In how many lines of the listing does the word "store" appear? Reply with the number only.

====== INPUT FOR THIS TASK

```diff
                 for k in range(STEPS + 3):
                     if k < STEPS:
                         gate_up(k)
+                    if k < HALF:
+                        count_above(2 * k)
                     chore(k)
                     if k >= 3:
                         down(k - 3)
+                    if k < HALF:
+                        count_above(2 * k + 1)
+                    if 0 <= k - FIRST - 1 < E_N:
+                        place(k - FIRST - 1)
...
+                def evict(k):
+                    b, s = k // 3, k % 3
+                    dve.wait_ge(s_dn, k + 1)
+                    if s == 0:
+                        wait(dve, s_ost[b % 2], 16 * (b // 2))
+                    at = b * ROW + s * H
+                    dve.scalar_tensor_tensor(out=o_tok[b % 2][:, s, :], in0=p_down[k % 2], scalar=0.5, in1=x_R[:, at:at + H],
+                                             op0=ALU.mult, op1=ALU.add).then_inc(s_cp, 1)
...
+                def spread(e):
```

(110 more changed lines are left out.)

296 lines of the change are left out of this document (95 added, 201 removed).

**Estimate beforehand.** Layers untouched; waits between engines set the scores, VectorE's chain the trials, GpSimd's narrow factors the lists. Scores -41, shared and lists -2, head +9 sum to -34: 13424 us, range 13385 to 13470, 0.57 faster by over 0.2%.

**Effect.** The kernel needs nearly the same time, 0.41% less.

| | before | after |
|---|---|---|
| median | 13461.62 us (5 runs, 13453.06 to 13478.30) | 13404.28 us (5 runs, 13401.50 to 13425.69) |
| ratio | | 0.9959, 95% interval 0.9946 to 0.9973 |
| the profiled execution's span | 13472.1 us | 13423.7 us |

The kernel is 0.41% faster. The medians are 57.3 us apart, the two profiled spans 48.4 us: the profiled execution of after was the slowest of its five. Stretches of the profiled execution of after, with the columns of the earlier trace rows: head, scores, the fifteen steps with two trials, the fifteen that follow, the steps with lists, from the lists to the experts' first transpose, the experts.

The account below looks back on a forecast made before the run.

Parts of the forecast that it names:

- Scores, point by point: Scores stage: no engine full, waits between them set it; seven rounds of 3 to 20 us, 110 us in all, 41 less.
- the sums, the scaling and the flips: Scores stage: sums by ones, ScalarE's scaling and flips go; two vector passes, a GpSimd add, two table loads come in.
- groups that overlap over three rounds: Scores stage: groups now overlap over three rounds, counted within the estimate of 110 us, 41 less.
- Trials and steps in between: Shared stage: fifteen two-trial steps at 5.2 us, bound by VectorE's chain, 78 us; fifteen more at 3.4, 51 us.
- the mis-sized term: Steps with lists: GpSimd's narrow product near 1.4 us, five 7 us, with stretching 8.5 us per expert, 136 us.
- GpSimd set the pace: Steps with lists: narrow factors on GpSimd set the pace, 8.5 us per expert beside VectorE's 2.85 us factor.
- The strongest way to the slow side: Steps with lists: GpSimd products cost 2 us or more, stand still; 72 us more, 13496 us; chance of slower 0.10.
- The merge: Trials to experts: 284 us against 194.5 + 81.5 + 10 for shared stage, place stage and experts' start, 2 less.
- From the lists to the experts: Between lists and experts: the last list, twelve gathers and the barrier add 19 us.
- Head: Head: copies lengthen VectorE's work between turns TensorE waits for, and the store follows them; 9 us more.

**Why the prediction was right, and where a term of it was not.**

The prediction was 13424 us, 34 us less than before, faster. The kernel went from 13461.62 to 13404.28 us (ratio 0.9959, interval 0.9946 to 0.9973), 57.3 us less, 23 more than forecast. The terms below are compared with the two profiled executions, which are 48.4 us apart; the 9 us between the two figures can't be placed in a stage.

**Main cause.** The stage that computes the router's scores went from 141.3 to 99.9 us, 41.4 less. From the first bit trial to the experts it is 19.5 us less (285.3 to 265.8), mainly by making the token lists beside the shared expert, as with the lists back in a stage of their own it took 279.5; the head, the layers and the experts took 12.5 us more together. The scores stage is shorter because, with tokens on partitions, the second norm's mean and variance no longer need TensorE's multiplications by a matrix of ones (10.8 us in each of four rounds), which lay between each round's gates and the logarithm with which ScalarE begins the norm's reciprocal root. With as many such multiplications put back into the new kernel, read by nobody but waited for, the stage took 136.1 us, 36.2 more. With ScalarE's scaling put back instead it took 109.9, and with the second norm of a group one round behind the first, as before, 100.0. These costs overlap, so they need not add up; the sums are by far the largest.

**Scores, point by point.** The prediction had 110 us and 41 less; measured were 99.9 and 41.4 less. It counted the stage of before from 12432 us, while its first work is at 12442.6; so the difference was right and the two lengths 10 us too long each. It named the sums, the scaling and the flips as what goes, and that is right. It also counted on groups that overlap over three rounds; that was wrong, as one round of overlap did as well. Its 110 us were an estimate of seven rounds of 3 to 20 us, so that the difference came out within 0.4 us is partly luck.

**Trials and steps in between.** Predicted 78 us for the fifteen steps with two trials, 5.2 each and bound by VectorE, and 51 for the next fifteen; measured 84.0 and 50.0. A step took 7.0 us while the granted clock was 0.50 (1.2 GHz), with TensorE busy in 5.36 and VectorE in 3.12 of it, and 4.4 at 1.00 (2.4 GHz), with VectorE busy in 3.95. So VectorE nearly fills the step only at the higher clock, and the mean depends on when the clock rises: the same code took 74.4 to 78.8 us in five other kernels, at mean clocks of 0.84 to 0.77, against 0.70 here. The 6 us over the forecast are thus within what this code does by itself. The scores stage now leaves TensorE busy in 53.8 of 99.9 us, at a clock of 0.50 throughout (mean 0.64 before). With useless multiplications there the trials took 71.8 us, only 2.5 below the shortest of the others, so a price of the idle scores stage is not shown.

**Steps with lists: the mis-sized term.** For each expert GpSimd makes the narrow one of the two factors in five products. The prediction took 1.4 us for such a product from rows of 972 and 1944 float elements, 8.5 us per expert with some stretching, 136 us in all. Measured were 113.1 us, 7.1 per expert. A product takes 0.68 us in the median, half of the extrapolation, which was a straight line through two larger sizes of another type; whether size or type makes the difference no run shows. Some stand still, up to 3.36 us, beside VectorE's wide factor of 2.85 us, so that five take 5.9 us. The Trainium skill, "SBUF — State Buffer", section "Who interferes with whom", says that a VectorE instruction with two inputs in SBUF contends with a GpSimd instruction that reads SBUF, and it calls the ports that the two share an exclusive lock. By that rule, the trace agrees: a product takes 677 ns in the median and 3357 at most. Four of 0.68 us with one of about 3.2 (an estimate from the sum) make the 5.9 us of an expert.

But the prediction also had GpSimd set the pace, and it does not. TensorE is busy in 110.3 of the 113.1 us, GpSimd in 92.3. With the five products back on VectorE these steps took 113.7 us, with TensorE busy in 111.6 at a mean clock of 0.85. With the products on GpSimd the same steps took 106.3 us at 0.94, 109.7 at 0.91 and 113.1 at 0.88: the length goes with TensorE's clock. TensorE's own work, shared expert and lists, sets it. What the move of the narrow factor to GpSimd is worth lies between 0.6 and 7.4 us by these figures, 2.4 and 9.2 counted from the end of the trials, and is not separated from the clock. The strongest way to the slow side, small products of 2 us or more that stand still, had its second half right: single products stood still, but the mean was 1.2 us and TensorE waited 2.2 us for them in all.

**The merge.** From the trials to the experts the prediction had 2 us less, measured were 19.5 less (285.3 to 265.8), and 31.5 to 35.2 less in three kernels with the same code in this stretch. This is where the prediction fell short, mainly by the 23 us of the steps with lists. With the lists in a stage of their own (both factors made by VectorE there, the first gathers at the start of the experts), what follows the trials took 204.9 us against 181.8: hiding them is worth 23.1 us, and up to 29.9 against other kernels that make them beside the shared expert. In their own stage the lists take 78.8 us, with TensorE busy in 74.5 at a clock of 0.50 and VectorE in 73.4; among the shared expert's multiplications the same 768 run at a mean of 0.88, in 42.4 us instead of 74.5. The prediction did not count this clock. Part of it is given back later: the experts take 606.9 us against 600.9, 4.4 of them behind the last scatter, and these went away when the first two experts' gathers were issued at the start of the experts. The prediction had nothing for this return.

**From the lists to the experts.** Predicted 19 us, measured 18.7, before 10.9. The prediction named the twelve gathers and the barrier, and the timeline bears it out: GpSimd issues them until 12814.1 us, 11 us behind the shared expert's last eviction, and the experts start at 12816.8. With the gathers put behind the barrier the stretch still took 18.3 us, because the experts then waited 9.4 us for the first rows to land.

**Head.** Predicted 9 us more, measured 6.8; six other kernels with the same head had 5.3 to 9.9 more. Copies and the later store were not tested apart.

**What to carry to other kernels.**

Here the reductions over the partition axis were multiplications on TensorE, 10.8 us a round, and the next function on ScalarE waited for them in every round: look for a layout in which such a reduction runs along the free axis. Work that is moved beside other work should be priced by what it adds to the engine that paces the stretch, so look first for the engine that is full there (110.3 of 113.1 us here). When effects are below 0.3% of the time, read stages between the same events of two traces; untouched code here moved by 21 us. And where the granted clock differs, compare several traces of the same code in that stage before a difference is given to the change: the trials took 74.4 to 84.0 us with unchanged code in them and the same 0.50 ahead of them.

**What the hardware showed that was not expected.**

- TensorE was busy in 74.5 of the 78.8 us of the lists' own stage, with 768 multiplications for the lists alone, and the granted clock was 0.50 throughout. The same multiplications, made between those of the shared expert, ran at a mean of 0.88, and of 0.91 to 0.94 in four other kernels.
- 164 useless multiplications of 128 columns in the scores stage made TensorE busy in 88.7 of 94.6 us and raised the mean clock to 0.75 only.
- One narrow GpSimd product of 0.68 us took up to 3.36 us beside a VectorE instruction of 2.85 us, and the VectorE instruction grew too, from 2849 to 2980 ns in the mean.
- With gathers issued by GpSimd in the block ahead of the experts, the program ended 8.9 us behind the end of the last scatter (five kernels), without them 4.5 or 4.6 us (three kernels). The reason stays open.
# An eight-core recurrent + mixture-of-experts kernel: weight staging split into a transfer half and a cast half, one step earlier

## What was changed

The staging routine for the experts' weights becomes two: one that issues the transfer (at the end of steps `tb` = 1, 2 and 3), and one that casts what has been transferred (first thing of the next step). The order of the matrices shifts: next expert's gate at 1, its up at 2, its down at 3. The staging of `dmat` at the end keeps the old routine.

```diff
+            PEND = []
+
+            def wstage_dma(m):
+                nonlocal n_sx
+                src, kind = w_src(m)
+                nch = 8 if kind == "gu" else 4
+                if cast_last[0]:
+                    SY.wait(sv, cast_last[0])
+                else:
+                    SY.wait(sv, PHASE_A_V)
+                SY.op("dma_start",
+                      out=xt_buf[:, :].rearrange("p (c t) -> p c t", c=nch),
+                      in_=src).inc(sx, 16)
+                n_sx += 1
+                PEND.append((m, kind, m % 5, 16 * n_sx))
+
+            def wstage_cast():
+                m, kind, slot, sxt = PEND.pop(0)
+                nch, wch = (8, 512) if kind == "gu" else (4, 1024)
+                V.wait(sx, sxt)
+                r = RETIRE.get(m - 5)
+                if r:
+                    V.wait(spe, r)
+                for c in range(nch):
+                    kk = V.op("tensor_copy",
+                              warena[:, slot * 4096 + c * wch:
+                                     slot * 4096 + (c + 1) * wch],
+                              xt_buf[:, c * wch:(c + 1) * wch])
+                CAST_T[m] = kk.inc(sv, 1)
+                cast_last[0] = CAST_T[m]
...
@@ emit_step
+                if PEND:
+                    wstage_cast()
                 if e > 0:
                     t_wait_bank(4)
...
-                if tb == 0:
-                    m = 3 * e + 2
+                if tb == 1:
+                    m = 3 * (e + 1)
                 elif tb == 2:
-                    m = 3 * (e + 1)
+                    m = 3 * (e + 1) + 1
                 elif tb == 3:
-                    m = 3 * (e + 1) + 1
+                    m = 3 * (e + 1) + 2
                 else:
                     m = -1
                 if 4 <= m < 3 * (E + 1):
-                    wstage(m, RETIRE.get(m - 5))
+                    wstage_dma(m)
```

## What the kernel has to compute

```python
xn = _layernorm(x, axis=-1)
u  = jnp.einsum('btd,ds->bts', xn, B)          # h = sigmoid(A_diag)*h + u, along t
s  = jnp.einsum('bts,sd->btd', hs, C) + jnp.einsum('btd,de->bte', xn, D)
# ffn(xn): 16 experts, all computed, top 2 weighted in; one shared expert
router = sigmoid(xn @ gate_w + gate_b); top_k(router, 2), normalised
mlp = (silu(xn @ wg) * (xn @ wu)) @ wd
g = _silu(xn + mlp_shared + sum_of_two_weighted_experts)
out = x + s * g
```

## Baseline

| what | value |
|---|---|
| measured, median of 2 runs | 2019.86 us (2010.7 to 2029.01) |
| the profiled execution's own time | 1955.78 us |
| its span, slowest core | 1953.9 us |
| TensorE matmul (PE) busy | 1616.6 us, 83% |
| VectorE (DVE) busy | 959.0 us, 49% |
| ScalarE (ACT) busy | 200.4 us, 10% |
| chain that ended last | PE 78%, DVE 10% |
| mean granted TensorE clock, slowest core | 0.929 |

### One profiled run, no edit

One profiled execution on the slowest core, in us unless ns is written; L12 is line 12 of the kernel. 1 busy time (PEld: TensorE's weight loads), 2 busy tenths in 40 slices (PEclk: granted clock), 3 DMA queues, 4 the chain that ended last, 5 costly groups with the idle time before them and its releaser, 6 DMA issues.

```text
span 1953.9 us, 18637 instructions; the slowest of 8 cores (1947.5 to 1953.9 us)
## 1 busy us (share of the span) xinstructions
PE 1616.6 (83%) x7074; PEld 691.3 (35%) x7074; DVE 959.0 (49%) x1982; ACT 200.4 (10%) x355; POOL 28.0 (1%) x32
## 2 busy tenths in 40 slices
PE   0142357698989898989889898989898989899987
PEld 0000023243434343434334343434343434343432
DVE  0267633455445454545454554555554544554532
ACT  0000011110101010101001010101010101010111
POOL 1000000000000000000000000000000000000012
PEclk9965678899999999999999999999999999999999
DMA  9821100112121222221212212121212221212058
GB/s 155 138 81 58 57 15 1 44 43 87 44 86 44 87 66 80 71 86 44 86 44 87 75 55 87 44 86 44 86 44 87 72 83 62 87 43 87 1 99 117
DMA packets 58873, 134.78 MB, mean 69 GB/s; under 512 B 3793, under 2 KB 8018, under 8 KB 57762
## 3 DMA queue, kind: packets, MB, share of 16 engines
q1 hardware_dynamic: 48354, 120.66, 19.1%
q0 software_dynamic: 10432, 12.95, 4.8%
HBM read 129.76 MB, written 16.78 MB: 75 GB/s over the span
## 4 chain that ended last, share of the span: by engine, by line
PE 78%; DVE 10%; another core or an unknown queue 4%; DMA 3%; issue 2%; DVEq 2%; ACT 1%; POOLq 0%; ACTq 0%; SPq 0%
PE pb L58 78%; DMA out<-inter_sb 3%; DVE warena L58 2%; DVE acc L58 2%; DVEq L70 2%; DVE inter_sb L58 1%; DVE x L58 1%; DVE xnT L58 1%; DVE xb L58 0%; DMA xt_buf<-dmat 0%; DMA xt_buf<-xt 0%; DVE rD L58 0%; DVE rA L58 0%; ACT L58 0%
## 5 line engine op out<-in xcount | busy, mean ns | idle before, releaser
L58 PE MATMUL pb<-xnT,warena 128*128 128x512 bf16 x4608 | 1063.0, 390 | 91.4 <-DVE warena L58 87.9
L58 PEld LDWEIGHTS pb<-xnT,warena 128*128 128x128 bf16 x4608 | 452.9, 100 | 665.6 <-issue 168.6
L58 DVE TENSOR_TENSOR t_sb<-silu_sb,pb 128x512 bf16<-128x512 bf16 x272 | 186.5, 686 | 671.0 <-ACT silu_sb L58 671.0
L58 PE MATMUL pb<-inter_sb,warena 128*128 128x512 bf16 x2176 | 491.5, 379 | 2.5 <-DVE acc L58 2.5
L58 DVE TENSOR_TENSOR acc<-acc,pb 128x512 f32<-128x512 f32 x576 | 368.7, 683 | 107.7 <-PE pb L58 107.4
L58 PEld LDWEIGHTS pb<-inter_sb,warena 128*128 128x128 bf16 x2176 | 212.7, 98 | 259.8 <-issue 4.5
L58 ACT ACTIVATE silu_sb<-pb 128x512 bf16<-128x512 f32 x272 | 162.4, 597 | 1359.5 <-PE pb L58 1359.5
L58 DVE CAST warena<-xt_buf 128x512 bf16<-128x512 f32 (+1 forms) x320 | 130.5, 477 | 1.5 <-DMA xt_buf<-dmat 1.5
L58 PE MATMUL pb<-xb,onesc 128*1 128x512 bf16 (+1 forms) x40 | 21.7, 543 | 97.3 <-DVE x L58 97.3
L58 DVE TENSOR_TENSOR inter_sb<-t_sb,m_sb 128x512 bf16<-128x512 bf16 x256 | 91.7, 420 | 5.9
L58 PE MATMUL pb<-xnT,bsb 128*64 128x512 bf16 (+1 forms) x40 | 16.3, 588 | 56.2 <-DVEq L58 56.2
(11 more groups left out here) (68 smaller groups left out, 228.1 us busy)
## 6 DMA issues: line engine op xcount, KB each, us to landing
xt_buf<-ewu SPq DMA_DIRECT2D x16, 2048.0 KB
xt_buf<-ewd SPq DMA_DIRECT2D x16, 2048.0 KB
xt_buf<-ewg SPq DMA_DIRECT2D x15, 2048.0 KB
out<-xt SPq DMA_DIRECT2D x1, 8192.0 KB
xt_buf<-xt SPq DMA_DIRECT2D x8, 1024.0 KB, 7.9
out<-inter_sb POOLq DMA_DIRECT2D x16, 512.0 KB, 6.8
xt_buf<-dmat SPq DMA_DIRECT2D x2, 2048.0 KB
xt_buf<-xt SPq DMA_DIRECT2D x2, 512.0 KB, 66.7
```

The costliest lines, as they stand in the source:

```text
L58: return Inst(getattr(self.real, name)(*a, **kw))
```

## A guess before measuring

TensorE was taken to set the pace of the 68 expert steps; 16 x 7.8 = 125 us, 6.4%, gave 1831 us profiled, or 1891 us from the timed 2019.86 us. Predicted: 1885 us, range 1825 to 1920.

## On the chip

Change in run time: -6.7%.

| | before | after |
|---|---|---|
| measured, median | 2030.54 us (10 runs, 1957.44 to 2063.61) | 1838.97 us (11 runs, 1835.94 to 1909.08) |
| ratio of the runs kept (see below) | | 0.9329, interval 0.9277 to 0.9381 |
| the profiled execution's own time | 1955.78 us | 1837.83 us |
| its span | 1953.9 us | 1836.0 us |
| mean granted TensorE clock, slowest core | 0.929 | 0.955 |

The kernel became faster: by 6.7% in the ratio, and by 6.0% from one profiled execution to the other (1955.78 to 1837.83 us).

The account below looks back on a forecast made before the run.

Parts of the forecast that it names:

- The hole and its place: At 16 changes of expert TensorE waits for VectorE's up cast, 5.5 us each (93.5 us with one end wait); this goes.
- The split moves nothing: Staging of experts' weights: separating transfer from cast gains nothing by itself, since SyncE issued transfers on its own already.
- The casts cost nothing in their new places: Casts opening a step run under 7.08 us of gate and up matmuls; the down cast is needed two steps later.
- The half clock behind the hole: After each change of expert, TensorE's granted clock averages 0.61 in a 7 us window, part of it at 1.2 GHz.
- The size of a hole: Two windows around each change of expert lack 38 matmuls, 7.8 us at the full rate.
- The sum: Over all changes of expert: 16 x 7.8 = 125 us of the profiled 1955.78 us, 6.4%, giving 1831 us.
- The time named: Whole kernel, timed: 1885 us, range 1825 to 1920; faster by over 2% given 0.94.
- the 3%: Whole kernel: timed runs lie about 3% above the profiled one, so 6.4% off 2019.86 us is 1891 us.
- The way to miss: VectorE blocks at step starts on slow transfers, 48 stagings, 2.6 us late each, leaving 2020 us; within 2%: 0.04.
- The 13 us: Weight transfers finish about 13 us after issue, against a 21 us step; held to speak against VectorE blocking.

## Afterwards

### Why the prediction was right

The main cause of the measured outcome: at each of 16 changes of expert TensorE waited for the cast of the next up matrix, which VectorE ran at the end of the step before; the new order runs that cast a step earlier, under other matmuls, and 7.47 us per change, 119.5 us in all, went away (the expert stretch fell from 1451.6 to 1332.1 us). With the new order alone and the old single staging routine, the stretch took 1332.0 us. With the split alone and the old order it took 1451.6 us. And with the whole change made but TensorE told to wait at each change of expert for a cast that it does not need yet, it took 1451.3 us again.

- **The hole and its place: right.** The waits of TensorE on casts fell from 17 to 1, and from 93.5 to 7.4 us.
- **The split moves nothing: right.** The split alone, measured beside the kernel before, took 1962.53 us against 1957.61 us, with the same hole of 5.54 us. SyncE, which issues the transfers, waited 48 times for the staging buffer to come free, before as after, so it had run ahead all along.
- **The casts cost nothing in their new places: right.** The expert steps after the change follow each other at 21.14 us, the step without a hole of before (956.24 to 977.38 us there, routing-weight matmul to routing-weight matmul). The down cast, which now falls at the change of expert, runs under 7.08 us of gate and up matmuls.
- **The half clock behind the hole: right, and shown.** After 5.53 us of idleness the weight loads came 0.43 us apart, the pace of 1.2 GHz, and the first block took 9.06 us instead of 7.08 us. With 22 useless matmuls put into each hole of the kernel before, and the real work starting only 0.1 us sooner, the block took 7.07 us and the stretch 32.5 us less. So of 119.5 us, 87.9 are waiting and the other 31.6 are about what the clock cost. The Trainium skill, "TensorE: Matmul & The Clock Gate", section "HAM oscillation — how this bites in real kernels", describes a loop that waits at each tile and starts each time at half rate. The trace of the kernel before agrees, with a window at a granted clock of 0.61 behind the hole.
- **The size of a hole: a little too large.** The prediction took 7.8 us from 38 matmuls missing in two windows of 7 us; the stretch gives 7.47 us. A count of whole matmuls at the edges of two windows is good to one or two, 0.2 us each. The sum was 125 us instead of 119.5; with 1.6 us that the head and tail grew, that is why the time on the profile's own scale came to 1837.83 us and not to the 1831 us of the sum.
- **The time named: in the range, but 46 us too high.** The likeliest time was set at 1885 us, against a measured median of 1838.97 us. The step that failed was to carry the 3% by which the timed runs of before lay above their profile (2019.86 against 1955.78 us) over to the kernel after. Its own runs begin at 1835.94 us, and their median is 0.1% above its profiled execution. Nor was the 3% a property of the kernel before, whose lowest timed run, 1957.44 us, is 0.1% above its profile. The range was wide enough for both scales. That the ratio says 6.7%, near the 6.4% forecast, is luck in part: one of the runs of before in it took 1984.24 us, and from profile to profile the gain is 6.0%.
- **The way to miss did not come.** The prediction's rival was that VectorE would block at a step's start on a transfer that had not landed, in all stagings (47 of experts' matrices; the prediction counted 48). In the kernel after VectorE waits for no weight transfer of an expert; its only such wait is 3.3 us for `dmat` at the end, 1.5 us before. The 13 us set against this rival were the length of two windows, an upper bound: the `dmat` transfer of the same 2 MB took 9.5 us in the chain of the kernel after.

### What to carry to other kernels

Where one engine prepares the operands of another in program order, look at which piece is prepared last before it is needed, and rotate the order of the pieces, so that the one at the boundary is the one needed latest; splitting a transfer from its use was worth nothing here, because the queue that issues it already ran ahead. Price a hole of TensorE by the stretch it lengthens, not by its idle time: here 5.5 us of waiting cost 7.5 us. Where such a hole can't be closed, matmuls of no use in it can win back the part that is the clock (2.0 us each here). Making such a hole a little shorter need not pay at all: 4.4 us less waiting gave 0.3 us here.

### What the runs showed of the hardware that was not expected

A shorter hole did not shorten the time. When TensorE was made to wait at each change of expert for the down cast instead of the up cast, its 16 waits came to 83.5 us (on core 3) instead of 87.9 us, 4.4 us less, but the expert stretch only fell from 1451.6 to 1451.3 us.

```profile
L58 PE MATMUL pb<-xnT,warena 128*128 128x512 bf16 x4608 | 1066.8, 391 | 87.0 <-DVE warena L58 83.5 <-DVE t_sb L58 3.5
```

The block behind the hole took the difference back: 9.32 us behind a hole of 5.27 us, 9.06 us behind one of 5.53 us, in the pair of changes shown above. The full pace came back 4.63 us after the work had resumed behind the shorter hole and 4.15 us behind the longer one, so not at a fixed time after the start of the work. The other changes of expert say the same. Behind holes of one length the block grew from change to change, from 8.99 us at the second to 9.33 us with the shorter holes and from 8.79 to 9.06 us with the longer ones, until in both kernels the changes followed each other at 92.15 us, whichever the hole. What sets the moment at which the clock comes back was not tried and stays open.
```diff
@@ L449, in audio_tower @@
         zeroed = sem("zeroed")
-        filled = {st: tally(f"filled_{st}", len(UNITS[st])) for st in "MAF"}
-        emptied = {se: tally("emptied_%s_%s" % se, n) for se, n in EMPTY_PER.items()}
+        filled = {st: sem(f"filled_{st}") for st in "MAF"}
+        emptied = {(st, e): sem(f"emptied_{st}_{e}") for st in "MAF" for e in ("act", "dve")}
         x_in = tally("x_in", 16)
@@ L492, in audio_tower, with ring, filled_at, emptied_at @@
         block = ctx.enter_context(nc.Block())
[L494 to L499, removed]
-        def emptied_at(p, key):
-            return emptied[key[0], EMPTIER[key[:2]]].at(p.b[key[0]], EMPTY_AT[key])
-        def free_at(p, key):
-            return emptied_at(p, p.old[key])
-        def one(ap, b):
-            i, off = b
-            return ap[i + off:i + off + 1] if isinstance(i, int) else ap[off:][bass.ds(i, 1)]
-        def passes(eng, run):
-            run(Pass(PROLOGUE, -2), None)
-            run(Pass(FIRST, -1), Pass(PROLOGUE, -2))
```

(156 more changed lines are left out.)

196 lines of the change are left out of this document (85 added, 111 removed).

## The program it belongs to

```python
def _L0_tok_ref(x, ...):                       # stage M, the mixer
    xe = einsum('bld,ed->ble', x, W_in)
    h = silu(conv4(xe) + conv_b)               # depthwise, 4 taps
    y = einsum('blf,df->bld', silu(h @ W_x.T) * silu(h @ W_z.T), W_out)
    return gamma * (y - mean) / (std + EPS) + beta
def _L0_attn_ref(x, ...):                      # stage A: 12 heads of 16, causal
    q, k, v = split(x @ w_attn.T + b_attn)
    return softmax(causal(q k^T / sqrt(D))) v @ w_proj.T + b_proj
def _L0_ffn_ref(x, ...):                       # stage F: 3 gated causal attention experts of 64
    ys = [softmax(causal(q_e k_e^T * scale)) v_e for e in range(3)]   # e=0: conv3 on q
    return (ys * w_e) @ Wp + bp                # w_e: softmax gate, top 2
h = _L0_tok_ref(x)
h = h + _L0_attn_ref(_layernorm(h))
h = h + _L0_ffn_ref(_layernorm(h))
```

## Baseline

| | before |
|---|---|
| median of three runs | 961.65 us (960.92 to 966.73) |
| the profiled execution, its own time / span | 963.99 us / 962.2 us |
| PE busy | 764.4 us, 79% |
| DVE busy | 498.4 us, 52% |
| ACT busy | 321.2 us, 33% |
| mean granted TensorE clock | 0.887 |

============

### OUTPUT OF THE TASK
2